◆ **Stored data**:
%%

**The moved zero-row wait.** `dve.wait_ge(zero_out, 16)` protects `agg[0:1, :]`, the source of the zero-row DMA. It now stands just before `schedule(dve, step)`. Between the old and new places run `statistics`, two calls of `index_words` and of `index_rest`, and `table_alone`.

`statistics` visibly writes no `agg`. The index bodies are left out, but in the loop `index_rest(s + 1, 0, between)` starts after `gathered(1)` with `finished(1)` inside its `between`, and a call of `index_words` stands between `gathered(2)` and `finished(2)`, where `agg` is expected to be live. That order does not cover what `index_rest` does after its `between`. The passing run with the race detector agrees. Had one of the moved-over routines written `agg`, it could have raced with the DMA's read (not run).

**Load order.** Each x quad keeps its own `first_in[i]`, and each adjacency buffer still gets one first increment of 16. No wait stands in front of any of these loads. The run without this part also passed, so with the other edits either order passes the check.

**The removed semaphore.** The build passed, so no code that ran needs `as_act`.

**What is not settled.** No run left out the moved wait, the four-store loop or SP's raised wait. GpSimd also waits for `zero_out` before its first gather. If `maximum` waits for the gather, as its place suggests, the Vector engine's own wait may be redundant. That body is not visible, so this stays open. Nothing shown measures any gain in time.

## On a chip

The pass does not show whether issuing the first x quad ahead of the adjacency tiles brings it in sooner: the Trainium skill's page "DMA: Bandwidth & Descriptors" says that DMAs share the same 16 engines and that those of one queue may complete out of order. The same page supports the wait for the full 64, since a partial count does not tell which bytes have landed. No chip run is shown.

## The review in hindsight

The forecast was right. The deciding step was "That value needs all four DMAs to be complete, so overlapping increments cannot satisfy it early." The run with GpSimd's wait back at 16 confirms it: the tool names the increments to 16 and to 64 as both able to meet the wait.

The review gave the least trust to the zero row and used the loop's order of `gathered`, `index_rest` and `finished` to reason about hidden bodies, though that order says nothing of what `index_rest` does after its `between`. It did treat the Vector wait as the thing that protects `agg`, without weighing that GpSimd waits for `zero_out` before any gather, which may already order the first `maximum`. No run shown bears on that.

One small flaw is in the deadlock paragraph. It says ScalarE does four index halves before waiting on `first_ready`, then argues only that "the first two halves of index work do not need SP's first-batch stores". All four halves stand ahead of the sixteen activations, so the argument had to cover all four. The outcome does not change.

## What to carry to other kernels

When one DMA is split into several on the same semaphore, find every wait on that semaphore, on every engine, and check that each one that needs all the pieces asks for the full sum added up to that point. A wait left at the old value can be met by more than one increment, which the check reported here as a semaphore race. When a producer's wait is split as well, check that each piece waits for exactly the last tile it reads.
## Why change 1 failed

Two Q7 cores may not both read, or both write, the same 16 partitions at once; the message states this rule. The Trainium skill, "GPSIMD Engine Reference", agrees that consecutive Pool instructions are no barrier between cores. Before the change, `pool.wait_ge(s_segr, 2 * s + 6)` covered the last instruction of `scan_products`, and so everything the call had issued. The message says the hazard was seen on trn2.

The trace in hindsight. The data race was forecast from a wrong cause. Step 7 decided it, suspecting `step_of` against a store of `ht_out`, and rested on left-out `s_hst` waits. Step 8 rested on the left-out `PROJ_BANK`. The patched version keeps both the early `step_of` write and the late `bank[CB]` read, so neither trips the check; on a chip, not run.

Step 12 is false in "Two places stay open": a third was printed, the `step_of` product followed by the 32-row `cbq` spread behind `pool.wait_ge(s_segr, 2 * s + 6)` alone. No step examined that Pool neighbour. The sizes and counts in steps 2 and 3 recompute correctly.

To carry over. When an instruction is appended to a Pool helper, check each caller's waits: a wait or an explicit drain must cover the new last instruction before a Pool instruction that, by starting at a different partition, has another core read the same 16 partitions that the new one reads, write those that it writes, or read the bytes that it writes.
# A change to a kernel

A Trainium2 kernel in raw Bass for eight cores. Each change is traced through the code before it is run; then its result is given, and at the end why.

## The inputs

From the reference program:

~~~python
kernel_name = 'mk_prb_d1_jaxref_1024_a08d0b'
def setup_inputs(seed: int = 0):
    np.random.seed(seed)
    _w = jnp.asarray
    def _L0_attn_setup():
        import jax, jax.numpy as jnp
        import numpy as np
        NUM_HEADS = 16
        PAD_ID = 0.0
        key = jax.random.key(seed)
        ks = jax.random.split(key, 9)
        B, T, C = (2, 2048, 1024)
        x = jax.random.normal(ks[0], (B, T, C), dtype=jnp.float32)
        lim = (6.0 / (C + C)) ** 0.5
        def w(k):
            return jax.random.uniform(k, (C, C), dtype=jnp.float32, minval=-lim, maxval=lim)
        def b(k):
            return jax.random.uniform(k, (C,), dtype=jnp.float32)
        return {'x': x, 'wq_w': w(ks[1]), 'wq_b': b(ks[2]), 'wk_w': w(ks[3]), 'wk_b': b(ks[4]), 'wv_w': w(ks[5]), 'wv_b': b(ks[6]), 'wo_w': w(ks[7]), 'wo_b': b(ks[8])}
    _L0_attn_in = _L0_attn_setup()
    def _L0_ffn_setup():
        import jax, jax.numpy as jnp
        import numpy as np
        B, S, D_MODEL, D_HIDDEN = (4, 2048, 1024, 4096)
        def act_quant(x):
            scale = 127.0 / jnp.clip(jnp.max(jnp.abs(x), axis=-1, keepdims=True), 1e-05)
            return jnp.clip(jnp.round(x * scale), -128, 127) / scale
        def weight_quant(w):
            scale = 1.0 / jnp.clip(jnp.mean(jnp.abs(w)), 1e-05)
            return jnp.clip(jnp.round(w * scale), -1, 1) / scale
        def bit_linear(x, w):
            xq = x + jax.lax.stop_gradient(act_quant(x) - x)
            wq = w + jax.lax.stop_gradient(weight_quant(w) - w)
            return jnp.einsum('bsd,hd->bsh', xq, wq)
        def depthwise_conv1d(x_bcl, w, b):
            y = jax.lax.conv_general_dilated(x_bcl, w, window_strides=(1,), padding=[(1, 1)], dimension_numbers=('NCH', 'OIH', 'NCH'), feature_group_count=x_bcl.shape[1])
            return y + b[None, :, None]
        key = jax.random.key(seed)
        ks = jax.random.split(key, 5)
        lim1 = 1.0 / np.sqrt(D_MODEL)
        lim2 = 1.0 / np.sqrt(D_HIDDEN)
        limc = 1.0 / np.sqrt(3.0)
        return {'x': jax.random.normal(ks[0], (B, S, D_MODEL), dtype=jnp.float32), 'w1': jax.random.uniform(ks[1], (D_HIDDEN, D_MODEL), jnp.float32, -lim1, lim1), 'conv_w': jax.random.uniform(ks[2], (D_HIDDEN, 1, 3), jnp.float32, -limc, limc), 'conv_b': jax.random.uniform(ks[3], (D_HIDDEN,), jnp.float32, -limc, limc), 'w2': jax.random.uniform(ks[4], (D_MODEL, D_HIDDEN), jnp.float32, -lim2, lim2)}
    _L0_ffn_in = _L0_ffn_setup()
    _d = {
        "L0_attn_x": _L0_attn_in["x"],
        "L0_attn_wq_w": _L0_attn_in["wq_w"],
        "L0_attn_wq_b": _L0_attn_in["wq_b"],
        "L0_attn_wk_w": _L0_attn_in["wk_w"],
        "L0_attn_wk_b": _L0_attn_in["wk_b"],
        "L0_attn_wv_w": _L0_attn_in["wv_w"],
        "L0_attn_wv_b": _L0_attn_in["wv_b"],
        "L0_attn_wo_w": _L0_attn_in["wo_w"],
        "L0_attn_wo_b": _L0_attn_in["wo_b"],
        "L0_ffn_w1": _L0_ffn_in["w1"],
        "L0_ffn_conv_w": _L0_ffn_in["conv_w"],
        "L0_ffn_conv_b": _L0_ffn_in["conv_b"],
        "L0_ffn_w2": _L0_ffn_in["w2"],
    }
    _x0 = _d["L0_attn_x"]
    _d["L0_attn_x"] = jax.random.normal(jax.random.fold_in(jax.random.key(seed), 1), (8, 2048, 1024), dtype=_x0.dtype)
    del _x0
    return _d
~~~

%%

◆ **Description of the task**:
From the data, collect all lines where the string "needs" appears.

◆ **Response to the exercise**:
**The removed semaphore.** The build passed, so no code that ran needs `as_act`.
The forecast was right. The deciding step was "That value needs all four DMAs to be complete, so overlapping increments cannot satisfy it early." The run with GpSimd's wait back at 16 confirms it: the tool names the increments to 16 and to 64 as both able to meet the wait.
When one DMA is split into several on the same semaphore, find every wait on that semaphore, on every engine, and check that each one that needs all the pieces asks for the full sum added up to that point. A wait left at the old value can be met by more than one increment, which the check reported here as a semaphore race. When a producer's wait is split as well, check that each piece waits for exactly the last tile it reads.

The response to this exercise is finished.